Lines Poem by Samuel Alfred Beadle

Lines



Suggested by the Assaults made on the Negro Soldiers as they passed through the south on their way to and from our war with Spain.

How I love my country you have heard,
And I would you were noble and free
In spirit and deed, as in word,
And your boasted humanity.
I love you, my country, I do, -
Here's a heart, a soul that is thine,
Pregnant with devotion for you,
And blind to your faults as to mine.


The standard of morals is high;
When fixed by my brother for me,
It goes towering up to the sky
With a dazzling purity.
For a bench he sits on a skull,
And is a judge austere and stern,
With whom my demurrers are null,
And my pleadings, though just, are spurned.
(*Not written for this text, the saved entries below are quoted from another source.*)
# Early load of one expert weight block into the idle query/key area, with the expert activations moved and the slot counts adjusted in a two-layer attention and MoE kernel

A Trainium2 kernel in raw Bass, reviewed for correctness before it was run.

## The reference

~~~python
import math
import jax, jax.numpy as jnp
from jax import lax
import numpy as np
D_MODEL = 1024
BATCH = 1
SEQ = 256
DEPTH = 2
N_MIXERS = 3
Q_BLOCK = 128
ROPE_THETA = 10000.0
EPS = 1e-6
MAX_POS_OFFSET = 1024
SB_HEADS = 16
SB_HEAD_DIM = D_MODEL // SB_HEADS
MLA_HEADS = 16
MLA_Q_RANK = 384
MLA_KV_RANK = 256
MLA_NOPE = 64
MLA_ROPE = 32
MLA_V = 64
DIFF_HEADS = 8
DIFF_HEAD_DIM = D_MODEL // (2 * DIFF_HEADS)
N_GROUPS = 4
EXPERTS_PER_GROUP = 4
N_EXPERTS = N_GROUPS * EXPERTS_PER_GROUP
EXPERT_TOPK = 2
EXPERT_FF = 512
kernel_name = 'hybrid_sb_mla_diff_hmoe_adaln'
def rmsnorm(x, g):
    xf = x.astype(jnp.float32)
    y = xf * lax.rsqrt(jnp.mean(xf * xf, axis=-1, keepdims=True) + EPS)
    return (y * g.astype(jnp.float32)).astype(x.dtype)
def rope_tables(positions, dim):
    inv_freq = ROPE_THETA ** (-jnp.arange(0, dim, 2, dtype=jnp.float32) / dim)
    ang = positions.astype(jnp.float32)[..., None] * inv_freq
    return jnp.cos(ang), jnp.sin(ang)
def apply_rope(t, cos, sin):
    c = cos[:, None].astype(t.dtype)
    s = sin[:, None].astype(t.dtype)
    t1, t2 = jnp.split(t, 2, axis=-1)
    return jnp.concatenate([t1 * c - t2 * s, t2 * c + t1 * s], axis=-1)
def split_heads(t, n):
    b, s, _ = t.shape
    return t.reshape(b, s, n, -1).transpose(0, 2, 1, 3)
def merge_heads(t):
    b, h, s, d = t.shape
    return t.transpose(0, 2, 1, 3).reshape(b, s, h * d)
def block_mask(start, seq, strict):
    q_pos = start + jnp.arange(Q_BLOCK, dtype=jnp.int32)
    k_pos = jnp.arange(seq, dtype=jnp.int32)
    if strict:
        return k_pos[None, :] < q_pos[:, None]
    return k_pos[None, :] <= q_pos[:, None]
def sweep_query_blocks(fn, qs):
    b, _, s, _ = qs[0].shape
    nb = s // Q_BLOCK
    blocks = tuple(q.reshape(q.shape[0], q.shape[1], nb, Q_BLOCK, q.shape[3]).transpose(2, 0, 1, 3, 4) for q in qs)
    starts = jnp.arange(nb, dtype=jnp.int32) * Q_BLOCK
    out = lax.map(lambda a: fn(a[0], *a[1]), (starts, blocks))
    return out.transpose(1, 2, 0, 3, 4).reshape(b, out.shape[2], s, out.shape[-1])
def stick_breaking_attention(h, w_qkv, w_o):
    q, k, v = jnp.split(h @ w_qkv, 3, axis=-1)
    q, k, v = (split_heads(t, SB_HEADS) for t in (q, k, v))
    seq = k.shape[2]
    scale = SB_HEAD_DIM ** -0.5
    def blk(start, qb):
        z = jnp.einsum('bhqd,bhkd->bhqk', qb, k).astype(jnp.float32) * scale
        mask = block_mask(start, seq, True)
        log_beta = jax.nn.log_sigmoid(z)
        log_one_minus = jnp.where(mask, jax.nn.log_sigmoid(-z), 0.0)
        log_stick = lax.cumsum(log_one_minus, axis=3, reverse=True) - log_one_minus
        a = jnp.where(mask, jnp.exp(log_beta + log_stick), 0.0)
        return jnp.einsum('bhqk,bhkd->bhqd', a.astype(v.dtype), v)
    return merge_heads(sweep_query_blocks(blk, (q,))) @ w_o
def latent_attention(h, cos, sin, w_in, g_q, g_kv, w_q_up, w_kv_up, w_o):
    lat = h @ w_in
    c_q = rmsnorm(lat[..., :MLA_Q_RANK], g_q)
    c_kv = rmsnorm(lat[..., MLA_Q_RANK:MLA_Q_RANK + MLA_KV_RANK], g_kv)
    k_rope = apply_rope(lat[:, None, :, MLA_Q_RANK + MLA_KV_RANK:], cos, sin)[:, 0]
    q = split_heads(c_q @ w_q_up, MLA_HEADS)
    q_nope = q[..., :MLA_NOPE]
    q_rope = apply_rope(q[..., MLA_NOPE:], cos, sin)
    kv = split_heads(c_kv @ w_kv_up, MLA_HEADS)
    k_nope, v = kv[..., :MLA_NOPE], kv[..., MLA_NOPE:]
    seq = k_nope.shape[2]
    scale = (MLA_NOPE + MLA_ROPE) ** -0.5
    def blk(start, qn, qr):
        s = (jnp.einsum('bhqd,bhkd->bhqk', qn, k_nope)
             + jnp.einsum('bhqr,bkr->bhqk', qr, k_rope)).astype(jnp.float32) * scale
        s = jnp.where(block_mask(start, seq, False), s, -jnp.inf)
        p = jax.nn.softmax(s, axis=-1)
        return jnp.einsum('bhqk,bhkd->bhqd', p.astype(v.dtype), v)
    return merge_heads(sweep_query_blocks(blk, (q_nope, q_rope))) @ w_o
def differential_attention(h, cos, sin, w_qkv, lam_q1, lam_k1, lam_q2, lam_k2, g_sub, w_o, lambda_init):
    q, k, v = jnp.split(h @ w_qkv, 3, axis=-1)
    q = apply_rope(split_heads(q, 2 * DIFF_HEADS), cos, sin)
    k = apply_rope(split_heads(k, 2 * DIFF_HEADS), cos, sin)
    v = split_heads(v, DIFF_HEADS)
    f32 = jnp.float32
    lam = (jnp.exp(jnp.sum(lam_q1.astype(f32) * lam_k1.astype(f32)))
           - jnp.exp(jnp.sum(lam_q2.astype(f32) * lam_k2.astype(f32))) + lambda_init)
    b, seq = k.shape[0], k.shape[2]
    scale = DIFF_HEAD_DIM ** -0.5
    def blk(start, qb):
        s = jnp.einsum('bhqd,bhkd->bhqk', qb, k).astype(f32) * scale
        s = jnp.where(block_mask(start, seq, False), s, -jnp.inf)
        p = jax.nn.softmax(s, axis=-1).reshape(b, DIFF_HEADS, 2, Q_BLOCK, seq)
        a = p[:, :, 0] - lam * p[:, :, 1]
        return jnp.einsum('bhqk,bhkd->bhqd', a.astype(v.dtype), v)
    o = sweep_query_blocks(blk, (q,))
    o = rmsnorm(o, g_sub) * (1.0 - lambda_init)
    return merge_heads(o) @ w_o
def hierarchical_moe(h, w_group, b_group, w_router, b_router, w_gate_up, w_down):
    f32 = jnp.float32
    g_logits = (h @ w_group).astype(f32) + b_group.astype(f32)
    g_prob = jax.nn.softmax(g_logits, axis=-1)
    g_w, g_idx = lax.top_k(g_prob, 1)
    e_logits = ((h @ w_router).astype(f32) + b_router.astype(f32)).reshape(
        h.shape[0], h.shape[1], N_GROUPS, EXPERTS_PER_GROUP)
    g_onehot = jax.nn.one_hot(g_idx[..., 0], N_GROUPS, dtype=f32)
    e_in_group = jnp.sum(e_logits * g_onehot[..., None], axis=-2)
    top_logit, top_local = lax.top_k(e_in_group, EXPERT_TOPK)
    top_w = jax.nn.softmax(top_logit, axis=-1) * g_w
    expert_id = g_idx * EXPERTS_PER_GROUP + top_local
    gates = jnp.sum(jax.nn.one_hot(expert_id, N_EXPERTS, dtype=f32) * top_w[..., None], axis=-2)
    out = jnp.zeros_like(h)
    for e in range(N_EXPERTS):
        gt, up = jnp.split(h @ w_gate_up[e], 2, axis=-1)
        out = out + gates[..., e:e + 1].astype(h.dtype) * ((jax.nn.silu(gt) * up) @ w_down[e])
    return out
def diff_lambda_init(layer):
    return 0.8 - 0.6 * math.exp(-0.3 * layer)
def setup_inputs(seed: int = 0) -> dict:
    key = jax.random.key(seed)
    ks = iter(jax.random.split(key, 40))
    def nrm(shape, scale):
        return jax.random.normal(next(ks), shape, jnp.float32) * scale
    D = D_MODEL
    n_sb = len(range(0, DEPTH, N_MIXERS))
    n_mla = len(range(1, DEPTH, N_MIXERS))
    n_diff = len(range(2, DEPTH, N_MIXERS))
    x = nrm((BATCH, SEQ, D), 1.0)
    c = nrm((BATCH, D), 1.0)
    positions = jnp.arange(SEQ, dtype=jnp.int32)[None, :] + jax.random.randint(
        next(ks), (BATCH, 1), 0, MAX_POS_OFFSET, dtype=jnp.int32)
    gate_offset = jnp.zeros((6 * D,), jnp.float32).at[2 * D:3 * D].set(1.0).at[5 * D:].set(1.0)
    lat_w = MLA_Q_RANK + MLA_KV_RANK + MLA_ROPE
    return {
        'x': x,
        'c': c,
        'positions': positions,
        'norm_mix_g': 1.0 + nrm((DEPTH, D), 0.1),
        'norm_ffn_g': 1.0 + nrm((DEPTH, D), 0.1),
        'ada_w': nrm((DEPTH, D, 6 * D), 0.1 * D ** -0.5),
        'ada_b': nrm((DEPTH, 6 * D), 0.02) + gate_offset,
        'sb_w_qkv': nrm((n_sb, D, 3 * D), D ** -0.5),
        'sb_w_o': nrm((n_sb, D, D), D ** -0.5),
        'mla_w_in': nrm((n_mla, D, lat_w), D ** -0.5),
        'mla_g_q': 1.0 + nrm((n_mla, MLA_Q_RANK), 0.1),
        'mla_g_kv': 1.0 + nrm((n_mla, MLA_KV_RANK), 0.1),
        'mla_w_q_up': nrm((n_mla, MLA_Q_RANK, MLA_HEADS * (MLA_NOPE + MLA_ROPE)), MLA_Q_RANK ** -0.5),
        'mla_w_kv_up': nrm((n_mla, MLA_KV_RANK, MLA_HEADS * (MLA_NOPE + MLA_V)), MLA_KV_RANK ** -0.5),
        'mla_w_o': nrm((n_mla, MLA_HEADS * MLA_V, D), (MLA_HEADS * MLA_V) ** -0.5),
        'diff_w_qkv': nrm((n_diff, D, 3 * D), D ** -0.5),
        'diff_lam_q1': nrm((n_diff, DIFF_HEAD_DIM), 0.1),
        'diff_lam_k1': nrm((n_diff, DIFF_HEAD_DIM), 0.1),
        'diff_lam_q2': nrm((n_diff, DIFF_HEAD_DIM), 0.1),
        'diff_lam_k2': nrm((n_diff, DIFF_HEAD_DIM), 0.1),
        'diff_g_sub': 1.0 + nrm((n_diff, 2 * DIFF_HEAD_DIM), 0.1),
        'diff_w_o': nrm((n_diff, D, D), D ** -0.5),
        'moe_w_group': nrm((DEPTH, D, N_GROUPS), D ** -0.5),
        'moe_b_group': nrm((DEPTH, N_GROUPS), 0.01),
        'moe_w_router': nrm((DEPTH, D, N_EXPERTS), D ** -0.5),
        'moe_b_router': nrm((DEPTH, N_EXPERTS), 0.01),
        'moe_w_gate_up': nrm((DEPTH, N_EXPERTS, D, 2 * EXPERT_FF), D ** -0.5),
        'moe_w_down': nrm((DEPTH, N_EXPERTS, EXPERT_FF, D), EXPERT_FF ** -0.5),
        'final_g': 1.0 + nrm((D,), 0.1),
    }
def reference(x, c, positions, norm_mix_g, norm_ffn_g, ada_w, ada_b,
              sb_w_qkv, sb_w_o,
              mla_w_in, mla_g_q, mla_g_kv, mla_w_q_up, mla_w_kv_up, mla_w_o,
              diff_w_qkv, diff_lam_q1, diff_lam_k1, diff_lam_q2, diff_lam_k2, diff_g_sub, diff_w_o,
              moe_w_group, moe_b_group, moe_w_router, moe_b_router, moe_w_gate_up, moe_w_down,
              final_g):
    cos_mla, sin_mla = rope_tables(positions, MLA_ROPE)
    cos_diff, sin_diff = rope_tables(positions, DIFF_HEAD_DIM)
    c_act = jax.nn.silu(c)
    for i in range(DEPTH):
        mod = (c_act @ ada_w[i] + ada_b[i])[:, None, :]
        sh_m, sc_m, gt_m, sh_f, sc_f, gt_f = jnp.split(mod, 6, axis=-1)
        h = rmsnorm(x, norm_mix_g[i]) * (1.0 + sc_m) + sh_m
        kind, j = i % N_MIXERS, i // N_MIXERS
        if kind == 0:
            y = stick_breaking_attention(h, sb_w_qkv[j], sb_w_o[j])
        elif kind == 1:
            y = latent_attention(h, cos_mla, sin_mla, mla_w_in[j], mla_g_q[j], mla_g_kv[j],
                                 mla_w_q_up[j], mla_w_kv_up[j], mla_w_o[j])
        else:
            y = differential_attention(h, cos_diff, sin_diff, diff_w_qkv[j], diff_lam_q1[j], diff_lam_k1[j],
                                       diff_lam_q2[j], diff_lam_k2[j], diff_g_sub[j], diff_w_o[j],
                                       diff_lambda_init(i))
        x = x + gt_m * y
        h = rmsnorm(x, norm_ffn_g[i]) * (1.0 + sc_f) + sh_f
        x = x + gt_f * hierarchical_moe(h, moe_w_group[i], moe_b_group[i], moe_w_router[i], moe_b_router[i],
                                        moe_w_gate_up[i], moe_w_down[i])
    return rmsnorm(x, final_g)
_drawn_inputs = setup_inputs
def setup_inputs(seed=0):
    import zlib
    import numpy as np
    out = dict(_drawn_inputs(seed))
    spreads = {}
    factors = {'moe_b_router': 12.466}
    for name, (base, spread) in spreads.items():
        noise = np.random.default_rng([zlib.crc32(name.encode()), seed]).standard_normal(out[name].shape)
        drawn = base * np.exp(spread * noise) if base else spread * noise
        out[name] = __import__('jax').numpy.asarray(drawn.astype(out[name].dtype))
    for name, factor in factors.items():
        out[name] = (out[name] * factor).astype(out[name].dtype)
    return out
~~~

I've carried your flag to the front
Through pestilence, battles and storms;
Of the carnage of war took the blunt,
Obeyed your command, 'Carry arms!'
And gone with you down to the death,
With the thorns of caste on my head;
Defended your home and your hearth,
And wept o'er the bier of your dead.


As the smoke of the fight goes by,
And the bugle calls to repose,
By my countryman's hands I die,
As well as by the hands of its foes;
Yet I love you, my country, I do,
Here's a heart, a soul that is thine,
Pregnant with devotion for you,
And blind to your faults as to mine.